Complications primarily related to access stenosis with or without thrombosis ( Fig. 39.3 ) are the most common complications necessitating endovascular access treatment. Endovascular treatment is advantageous in this setting because it limits the loss of venous conduit or out-flow in the revised arteriovenous access. Although each endovascular treatment clearly increases the likelihood of restenosis, the time interval between restenosis events does not necessarily decrease. If the patient suffers a restenosis after balloon angioplasty, in many cases bare-metal stenting of the venous out-flow may be appropriate. If stenosis recurs after a self-expanding bare-metal stent, covered stent or a drug-coated balloon may provide additional durability. In many cases, if not all, endovascular treatment for failure of prior endovascular treatment is the standard of care.
Endovascular Treatment of Arteriovenous Access
The presence of a stenosis limiting the duration or quality of dialysis requires treatment to restore the efficiency of the dialysis session. There are many options for treatment of a failing or failed dialysis access to restore this efficiency. First, treatment of stenosis by balloon angioplasty can restore nearly normal flow through the conduit. Second, as the stenosis recurs the scarring process may return more rapidly despite adequate venous out-flow caused by activation of the scarring process and early restenosis. In this setting, a mechanical barrier to the restenosis is sometimes needed. Bare-metal stents have been used in the setting but allow the recurrence of stenosis through the interstices of the stent. After this recurrence there are two alternatives: first, mechanically altering the rate of recurrence by trying to block the in-growth of scar tissue and intimal hyperplasia; or second, by altering the scarring process using topical drug application from a drug-coated balloon. Which is chosen depends on the underlying pathophysiology in the patient’s history.

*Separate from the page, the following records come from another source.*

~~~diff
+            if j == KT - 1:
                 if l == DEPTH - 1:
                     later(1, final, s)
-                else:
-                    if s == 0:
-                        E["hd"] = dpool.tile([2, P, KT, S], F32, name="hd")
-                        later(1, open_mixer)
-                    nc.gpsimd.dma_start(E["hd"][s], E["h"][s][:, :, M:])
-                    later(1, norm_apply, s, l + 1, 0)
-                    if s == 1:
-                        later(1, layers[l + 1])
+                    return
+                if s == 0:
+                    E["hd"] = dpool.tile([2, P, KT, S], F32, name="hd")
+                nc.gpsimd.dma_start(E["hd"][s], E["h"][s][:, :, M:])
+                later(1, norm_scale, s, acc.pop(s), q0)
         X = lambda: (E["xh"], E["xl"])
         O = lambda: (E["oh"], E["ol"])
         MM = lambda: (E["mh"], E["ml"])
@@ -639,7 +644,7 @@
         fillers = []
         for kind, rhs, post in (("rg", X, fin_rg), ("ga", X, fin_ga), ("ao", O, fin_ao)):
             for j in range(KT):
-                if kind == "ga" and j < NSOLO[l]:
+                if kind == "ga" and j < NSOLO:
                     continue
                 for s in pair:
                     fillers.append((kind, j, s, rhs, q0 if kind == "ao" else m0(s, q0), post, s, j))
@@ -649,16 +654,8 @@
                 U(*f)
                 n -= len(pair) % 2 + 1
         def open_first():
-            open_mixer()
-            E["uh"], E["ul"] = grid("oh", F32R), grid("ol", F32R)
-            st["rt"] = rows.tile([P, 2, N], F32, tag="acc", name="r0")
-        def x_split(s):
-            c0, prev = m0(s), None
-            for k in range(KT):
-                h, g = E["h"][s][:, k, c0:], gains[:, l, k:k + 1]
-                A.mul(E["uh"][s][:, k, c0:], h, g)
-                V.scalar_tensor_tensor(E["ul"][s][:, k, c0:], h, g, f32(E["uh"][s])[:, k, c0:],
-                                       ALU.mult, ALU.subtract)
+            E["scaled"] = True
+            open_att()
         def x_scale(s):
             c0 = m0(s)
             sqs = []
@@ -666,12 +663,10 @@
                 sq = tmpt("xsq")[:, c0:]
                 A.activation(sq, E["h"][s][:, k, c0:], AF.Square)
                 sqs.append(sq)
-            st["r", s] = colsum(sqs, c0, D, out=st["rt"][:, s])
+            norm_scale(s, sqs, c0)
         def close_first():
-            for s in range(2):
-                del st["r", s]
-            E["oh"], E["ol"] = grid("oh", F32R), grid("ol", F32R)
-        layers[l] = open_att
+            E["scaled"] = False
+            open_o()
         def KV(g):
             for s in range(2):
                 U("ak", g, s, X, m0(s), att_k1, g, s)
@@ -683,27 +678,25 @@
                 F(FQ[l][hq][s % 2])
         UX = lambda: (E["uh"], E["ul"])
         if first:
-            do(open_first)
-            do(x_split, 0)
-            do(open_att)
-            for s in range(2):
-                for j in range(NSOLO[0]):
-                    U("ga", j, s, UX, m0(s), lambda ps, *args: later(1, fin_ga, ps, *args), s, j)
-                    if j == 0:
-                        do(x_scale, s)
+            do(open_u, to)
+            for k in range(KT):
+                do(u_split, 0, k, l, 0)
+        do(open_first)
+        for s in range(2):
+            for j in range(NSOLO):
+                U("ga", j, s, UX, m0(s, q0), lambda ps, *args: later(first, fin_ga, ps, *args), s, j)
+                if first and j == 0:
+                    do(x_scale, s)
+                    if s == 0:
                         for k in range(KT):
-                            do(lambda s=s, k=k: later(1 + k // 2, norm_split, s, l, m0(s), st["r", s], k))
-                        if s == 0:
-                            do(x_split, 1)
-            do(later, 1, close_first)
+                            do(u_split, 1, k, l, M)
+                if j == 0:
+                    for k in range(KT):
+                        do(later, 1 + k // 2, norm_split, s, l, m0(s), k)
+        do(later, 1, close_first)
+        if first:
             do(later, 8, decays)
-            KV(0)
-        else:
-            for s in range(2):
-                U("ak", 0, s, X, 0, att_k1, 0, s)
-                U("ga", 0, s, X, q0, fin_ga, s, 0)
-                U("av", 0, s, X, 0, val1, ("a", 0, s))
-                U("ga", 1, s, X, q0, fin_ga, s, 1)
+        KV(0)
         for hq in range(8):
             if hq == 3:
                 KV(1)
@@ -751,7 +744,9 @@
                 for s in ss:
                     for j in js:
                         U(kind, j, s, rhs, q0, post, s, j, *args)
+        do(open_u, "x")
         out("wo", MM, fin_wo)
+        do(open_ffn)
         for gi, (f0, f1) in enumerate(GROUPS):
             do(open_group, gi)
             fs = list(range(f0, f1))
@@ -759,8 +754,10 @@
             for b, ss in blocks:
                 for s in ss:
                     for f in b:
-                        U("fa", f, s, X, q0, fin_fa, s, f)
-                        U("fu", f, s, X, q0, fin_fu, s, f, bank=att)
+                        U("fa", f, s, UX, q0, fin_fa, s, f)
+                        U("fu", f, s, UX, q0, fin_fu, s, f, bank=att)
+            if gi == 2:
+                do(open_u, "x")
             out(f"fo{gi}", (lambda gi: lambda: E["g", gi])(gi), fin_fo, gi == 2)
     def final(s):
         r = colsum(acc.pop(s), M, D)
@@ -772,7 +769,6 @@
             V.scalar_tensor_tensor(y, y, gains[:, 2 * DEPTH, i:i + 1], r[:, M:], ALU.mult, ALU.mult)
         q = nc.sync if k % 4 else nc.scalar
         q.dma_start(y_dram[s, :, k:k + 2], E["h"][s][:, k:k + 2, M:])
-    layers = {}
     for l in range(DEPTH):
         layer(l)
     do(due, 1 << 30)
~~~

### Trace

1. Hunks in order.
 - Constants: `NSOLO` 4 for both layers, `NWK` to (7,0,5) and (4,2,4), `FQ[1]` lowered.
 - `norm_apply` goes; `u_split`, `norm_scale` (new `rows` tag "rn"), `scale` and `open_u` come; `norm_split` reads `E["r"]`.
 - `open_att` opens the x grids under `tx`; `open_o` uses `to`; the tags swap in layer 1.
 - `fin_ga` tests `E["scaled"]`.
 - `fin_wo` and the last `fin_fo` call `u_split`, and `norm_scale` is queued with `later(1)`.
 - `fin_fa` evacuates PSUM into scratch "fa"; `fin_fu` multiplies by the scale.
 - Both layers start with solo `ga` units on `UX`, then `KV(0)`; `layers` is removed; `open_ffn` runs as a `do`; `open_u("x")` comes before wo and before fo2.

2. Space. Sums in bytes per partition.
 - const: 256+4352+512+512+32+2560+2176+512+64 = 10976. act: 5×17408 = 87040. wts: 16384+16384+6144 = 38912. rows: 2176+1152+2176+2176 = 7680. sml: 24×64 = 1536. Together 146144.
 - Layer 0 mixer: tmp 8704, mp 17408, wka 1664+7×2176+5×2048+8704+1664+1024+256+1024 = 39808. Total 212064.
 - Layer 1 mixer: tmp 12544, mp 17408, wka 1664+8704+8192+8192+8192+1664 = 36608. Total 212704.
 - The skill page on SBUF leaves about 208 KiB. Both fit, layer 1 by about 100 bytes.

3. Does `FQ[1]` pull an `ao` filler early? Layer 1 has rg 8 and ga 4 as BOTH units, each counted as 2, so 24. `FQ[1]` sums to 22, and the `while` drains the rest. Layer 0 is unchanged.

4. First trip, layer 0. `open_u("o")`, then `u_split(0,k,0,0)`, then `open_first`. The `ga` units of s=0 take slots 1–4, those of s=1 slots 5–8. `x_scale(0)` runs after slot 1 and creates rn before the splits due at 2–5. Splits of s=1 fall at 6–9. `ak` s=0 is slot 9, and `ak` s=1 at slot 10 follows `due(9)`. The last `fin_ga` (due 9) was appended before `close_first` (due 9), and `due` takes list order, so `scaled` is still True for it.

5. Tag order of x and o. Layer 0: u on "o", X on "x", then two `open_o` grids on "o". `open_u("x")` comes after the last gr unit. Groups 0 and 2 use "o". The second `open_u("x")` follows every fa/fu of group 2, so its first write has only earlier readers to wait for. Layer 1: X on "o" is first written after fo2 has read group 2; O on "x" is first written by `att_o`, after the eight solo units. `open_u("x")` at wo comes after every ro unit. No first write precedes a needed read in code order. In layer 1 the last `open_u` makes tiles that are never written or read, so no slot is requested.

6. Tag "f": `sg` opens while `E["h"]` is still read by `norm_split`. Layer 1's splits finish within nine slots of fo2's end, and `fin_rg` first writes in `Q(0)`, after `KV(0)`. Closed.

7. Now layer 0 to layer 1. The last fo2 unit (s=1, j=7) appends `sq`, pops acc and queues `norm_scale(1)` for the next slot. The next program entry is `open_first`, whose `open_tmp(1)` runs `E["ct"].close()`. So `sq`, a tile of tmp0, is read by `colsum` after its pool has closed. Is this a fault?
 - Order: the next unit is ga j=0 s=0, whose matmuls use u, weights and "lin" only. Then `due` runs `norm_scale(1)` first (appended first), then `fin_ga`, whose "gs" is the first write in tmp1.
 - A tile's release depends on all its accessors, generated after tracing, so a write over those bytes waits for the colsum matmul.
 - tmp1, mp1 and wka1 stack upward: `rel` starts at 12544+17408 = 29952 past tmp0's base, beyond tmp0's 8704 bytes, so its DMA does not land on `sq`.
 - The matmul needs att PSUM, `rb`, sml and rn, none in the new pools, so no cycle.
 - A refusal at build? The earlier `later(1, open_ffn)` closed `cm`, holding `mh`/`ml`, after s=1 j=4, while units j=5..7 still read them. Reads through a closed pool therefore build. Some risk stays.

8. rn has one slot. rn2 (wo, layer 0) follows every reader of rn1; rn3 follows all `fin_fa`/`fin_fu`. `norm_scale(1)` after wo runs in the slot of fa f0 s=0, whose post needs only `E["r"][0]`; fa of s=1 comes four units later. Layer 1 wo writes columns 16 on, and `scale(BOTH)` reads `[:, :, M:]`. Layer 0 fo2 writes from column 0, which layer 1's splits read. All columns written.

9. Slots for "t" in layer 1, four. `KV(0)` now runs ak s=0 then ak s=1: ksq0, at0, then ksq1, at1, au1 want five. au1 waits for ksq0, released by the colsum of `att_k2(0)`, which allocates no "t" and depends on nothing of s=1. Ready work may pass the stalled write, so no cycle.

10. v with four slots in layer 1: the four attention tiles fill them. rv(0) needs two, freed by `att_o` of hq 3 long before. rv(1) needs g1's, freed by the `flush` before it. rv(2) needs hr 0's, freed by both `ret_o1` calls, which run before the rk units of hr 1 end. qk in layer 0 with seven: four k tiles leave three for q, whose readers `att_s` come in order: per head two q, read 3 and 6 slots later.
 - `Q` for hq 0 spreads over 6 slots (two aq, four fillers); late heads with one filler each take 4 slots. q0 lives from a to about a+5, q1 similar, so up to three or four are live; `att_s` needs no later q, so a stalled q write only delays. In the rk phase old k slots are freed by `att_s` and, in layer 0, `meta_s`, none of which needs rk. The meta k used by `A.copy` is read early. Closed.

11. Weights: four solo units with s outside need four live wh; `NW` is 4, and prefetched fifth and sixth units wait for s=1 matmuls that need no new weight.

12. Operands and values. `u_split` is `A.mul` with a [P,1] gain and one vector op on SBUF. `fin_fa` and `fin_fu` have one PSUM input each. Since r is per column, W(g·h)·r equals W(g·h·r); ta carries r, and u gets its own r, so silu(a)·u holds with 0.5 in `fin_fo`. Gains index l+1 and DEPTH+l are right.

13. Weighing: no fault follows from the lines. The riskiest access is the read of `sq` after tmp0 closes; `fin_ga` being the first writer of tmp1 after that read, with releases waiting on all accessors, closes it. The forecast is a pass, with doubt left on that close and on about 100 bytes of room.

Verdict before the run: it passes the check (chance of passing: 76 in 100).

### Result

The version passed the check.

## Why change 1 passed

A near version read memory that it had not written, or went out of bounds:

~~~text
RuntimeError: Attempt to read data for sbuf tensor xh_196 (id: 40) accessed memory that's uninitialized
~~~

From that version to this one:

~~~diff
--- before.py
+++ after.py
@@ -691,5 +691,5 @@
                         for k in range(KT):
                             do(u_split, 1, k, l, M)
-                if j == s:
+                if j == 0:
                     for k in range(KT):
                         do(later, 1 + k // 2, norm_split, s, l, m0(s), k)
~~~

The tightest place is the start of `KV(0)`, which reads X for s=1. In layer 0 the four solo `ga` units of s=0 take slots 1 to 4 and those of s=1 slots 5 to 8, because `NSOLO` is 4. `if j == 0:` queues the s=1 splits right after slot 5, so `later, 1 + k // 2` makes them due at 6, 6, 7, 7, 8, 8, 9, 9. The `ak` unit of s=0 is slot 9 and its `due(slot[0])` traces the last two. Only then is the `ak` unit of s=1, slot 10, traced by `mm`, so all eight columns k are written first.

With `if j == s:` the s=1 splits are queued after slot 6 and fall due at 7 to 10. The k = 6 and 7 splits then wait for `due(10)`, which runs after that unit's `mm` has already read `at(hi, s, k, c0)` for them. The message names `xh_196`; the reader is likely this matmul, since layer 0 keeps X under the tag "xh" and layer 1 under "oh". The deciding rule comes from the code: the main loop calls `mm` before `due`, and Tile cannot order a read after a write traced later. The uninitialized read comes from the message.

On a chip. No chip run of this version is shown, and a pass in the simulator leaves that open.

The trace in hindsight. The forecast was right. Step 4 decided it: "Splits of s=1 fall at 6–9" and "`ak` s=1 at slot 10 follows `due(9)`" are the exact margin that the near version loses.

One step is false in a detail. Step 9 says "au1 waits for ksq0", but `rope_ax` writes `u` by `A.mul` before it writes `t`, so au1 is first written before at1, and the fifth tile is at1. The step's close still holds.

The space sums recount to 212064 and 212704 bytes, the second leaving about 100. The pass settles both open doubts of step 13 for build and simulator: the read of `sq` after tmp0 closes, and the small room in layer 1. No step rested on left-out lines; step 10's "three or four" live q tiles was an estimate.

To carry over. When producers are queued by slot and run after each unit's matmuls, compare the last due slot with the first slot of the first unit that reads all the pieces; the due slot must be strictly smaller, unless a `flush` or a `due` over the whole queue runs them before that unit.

Longer lesions may be better treated by drug-coated balloon although this remains only a hypothesis. Mechanical recoil of a short segment may still benefit from bare-metal stent placement or, after recurrence, may necessitate a covered stent placement.

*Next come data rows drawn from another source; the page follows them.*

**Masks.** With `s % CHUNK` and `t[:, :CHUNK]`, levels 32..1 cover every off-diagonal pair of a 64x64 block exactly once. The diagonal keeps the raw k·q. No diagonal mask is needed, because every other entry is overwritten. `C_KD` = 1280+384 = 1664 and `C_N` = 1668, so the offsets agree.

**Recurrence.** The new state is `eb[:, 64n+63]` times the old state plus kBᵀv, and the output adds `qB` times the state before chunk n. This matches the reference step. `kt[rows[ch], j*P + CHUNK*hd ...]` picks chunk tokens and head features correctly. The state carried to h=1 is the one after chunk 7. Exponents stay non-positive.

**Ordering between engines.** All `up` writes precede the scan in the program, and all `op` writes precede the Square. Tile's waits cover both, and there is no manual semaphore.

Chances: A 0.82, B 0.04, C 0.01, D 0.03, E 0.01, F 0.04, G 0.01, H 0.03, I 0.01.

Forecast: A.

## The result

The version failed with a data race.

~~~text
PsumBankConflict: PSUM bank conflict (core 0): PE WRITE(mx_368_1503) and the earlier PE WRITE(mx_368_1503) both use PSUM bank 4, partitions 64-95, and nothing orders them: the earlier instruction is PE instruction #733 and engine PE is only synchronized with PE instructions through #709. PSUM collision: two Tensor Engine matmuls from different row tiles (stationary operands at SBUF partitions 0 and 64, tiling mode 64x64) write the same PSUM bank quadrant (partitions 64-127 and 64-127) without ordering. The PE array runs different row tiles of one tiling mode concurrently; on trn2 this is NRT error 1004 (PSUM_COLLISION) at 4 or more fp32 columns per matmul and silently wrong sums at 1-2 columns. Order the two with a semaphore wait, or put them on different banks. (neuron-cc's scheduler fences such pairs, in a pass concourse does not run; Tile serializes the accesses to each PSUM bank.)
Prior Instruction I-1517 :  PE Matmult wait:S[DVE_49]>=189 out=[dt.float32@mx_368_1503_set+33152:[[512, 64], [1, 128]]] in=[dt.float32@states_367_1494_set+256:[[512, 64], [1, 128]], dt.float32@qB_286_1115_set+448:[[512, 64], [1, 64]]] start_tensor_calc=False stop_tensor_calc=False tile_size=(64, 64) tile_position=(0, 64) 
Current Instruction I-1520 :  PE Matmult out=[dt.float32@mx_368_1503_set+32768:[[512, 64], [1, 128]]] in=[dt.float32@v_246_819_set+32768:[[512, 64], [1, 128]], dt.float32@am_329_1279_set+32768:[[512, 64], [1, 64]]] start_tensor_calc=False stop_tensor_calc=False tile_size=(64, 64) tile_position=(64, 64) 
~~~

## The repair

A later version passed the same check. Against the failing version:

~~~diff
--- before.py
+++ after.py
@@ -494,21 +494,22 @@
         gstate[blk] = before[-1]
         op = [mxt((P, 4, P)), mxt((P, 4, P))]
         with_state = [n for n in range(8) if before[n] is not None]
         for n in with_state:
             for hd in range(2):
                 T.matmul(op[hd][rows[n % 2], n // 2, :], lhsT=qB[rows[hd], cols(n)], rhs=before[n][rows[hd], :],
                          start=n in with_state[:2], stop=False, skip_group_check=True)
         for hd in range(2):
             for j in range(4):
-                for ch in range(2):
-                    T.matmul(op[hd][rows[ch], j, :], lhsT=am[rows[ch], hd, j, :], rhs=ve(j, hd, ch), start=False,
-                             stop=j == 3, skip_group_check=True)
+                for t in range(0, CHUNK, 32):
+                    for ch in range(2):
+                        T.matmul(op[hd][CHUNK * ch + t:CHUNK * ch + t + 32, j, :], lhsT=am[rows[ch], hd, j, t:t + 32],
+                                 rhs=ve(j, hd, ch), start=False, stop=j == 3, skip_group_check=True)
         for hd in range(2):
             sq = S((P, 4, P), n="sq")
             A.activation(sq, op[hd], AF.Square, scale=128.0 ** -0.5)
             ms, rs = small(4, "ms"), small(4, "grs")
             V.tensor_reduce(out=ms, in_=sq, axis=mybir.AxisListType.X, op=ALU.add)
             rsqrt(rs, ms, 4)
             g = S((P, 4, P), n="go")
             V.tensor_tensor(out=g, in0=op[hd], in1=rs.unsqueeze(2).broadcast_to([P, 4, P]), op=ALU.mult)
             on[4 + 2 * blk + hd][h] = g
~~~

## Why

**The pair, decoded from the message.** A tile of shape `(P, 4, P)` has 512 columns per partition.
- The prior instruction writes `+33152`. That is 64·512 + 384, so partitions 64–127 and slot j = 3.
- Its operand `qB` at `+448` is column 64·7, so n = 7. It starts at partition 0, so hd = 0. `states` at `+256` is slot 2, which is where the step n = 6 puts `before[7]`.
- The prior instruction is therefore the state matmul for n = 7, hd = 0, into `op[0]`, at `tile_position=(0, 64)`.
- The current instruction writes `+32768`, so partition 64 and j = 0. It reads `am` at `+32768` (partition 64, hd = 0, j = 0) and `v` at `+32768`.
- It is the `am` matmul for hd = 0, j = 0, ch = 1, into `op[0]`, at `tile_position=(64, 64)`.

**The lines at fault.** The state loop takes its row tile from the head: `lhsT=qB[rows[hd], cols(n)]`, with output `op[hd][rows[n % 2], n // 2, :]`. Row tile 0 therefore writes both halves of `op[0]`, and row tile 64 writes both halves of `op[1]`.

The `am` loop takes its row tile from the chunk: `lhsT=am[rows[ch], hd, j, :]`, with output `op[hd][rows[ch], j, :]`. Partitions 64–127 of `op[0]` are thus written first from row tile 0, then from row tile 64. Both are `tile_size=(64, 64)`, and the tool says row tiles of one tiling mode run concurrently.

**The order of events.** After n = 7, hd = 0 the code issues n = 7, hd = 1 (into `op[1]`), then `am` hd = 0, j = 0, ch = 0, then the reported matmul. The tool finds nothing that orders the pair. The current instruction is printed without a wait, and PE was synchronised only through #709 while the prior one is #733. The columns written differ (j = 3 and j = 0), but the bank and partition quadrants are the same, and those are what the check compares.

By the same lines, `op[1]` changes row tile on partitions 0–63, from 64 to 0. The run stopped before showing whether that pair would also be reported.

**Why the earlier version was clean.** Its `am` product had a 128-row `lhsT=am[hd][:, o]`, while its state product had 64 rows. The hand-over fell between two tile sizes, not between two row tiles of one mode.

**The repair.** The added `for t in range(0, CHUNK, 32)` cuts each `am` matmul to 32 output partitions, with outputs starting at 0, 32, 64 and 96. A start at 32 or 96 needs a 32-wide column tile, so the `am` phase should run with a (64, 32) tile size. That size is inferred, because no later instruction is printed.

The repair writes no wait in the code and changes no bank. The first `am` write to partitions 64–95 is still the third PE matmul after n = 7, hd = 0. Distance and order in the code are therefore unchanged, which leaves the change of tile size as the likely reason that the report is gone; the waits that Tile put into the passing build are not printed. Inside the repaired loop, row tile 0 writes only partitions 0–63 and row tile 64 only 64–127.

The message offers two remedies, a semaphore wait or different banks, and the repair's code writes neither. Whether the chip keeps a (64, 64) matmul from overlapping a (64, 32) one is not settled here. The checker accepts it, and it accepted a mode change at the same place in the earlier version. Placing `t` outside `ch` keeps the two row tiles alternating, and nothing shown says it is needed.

Access Stenosis versus Thrombosis
Invariably, an access becomes stenotic before it occludes ( Fig. 39.4 ). The timing of the diagnosis of the problems with a given arteriovenous access determines whether the treatment will be management of a stenosis or an occlusion. For all practical purposes, an occlusion is simply the continuation of the process started by an arteriovenous access stenosis. As the flow becomes more restricted and the out-flow vessel more damaged, the risk of access thrombosis goes up. For this reason, treatment of an access thrombosis is often quite similar to that used for treatment of an access stenosis. In the setting of thrombosis, crossing the lesion is similar to that of a stenotic access; nonetheless, the presence of thrombus within the access requires that thrombus be removed either mechanically or pharmacologically. Both may need to be used in any given patient. Although clinically significant effects from any clot that may be embolized are rare, the clot underlying the thrombosis invariably gets released, most commonly into the pulmonary vascular bed. With a higher clot burden, thrombolysis becomes more attractive because it allows the clot to be liquefied and flow more easily out of the access.